Но — куда острее драматизм этой жизни, драматизм сложнейших взаимоотношений между людьми, между людьми и природой, что проявилось уже в первых главах четвертой книги «Тихого Дона», в сцене, когда Григорий Мелехов, рядом с могилой дочушки Григория и Аксиньи, в Ягодном, первой могилой в его жизни, захоронил убитого красными деда Сашку:
«Удрученный воспоминаниями Григорий прилег на траву неподалеку от этого маленького дорогого сердцу кладбища и долго глядел на величаво распростертое над ним голубое небо. Где-то там в вышних беспредельных просторах гуляли ветры, плыли осиянные солнцем холодные облака, а на земле, только что принявшей веселого лошадника и пьяницу деда Сашку, все так же яростно кипела жизнь: в степи, зеленым разливом подступившей к самому саду, в зарослях дикой конопли возле прясел старого гумна — неумолчно звучала гремучая дробь перепелиного боя, свистели суслики, жужжали шмели, шелестела обласканная ветром трава, пели в струистом мареве жаворонки и, утверждая в природе человеческое величие, где-то далеко-далеко по суходолу настойчиво, злобно и глухо стучал пулемет» (5, 51).
Этот злобный стук пулемета символизирует в романе ту беду, которая пришла к людям вместе с войной, когда рушилась жизнь, страдали и гибли безвинные люди, — «Подешевел человек за революцию!» (5, 300).
Четвертый том «Тихого Дона» — это полностью порушенная и разрушенная жизнь людей, та самая жизнь, которая в первом томе романа бурлила, как полная чаша.
«Удивительно, как изменилась жизнь в семье Мелеховых!.. Была крепко спаянная семья, а с весны все переменилось... Семья распадалась на глазах у Пантелея Прокофьевича. Они со старухой оставались вдвоем. Неожиданно и быстро были нарушены родственные связи, утрачена теплота взаимоотношений, в разговоре все чаще проскальзывали нотки разрушительности и отчуждения. За общий стол садились не так, как прежде — единой и дружной семьей, а как случайно собравшиеся вместе люди.
Война была всему этому причиной...» (5, 123).
Война, иными словами — тот социальный катаклизм, который не просто порушил человеческие связи, но — разметал людей, заставив их убивать друг друга. «За один год смерть сразила столько родных и знакомых, что при одной мысли о них на душе его (Пантелея Прокофьевича. — Ф. К.) становилось тяжко и весь мир тускнел и словно одевался какой-то черной пеленой» (5, 233).
Четвертый том — это череда смертей, прошедших через душу Григория Мелехова.
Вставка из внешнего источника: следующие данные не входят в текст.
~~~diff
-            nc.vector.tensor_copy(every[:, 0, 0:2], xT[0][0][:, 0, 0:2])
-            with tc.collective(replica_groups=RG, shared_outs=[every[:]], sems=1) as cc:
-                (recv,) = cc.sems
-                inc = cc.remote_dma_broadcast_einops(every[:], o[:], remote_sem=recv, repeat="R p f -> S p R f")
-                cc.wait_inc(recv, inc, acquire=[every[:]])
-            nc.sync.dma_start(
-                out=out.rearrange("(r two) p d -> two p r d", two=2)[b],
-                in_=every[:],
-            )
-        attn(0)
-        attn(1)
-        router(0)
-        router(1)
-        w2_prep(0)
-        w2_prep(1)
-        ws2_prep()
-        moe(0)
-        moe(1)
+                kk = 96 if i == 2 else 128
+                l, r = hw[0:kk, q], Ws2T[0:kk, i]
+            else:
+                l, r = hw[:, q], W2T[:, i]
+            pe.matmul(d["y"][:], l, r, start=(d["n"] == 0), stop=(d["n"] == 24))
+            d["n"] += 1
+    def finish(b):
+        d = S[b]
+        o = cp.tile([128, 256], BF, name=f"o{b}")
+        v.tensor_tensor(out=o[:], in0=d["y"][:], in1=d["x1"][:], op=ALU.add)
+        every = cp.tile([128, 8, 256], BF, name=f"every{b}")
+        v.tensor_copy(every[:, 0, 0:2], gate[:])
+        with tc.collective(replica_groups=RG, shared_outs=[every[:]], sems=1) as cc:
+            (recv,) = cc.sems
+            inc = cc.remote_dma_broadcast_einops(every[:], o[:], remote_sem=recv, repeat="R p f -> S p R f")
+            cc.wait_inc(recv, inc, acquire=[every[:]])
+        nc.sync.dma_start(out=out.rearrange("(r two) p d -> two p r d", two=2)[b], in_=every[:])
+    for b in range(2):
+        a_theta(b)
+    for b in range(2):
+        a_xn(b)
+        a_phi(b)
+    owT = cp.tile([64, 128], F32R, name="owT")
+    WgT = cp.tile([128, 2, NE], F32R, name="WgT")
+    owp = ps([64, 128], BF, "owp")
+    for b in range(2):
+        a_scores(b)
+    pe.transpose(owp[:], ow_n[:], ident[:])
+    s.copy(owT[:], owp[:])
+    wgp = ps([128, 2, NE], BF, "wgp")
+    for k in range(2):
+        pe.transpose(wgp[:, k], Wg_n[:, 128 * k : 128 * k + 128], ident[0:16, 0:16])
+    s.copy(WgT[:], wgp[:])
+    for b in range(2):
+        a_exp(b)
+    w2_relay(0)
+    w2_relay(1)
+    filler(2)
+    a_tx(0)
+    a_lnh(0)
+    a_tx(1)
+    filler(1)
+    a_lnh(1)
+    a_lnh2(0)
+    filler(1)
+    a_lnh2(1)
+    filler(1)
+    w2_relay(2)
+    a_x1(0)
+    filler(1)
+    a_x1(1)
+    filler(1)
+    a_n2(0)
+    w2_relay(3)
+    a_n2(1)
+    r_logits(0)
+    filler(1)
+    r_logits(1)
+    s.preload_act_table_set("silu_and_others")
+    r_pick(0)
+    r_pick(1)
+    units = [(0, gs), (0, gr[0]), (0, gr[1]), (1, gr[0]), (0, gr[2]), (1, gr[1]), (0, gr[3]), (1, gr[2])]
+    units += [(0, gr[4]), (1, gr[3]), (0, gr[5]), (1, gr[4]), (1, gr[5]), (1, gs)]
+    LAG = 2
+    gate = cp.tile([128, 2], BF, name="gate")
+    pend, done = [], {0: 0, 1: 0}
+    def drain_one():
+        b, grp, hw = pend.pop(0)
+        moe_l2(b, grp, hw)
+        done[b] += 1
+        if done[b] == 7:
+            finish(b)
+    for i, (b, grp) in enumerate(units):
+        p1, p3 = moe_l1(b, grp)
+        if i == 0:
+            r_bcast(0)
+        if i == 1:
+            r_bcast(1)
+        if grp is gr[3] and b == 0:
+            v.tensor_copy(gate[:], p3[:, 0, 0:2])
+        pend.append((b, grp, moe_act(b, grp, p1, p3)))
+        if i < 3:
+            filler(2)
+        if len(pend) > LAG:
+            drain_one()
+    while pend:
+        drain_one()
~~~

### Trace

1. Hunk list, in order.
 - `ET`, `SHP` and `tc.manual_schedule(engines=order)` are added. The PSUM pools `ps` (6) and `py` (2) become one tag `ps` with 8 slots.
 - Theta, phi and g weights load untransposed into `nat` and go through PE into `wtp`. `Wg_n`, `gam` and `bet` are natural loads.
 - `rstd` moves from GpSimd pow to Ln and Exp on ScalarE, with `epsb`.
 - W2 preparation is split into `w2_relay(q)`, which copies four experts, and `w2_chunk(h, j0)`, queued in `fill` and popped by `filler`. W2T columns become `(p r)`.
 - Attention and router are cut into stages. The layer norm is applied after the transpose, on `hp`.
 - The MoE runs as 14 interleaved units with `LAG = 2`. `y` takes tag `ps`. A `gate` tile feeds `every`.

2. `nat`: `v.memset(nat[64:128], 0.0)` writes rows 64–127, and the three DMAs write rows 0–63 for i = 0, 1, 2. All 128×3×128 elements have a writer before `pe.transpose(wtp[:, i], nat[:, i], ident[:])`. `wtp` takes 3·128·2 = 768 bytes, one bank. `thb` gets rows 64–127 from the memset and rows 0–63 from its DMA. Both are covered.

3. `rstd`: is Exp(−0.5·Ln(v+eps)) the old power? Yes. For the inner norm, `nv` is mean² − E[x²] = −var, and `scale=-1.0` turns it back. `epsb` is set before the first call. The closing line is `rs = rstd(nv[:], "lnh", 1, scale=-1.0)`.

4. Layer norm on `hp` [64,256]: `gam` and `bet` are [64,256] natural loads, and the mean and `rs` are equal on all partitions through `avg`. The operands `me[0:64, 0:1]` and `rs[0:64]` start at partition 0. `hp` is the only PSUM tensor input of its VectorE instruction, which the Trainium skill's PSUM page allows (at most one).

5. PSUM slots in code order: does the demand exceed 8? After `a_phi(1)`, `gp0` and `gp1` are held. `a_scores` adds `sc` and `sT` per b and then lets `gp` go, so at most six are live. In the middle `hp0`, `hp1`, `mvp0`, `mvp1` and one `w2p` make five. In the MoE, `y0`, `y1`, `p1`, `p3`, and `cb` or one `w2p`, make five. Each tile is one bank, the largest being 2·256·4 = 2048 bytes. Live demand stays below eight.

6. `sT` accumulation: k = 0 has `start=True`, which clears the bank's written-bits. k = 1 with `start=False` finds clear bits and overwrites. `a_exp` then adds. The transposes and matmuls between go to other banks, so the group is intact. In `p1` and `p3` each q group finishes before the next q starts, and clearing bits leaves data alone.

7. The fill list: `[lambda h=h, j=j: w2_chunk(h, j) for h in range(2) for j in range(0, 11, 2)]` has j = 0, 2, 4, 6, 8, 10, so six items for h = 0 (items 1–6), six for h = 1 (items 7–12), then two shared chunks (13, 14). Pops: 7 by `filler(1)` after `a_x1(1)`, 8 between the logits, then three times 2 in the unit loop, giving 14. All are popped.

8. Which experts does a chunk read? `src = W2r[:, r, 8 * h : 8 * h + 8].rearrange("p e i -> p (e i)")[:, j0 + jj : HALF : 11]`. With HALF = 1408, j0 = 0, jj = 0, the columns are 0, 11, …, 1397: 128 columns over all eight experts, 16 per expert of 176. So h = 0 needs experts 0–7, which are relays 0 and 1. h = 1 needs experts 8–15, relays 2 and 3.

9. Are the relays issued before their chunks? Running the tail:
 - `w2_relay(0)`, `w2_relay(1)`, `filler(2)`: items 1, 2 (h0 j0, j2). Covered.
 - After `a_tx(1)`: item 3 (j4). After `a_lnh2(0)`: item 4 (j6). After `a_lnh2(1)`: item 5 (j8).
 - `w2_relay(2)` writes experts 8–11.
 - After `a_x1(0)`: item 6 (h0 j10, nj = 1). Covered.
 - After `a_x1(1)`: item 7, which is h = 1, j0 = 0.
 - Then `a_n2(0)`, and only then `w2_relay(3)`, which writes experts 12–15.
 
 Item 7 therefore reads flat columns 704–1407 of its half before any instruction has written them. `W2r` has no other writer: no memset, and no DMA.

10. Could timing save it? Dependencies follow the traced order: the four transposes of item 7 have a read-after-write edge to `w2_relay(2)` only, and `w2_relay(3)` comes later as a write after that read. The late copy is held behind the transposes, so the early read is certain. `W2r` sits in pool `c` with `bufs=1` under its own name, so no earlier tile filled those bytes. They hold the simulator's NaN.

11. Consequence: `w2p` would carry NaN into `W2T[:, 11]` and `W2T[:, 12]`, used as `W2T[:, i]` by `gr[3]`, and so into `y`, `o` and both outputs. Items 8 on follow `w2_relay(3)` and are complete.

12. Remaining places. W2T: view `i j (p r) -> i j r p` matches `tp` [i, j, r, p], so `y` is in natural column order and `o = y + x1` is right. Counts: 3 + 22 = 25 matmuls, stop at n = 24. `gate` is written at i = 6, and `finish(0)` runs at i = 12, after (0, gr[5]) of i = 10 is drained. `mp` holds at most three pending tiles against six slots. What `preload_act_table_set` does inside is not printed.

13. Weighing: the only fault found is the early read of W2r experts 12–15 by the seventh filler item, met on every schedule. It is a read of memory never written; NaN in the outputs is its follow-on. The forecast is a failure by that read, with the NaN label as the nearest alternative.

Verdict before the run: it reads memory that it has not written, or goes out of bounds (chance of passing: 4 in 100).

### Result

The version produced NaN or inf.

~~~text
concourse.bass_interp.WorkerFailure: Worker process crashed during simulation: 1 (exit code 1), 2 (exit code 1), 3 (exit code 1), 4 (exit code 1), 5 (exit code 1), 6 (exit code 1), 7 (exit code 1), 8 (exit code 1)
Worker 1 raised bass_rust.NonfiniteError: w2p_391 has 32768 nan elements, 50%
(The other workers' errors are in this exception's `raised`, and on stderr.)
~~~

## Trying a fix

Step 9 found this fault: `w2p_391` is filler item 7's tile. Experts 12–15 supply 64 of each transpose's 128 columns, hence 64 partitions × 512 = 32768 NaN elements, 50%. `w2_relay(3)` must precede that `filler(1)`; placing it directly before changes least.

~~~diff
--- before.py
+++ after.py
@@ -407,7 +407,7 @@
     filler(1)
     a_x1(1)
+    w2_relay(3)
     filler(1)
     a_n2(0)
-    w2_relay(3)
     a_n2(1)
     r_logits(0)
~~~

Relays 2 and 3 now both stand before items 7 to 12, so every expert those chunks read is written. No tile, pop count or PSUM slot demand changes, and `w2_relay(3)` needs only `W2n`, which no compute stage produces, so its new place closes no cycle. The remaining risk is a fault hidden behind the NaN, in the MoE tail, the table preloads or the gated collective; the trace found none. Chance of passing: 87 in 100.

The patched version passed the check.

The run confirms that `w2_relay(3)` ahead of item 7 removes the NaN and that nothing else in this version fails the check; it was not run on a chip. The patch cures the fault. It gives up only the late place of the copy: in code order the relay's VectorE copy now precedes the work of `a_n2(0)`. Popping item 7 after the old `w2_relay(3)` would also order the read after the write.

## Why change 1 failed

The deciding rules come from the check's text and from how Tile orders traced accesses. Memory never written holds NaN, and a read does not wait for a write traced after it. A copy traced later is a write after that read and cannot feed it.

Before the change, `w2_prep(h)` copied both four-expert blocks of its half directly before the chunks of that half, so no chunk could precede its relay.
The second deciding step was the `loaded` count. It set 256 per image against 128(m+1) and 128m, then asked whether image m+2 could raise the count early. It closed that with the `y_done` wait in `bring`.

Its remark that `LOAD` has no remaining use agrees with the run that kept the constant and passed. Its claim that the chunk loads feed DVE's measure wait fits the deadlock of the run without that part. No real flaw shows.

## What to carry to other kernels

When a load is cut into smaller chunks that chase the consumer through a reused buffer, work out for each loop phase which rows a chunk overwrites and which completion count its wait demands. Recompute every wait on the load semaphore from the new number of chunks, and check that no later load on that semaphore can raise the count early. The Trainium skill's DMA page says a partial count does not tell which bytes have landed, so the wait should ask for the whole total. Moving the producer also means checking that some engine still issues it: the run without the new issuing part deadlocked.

Когда на этот раз, в начале четвертой книги, он уезжал, после короткой побывки, из Татарского на фронт («...Никогда Григорий не покидал хутора с таким тяжелым сердцем, как в это ласковое утро»), — предзнаменованием для всего последующего развития событий была «черная траурная косынка», которую ветер рвал из рук провожавшей его Натальи.
Первая смерть в четвертой книге романа — смерть Натальи, предыстория ее гибели, переживания Григория принадлежат к одним из самых высоких трагических страниц в истории мировой литературы, — они могут сравниться по силе только с описанием гибели Аксиньи.
Эти смерти — Натальи, Дарьи, Пантелея Прокофьевича, Ильиничны и, наконец, Аксиньи, написанные с покоряющей душу, властной силой, являются прелюдией к финалу той мощной и всеохватной социальной трагедии, в центре которой, конечно же, судьба Григория Мелехова. Трагедия эта, сделавшая «Тихий Дон» одним из самых великих произведений мировой литературы, стала центром не первой, и не второй, и даже не третьей, но именно четвертой книги.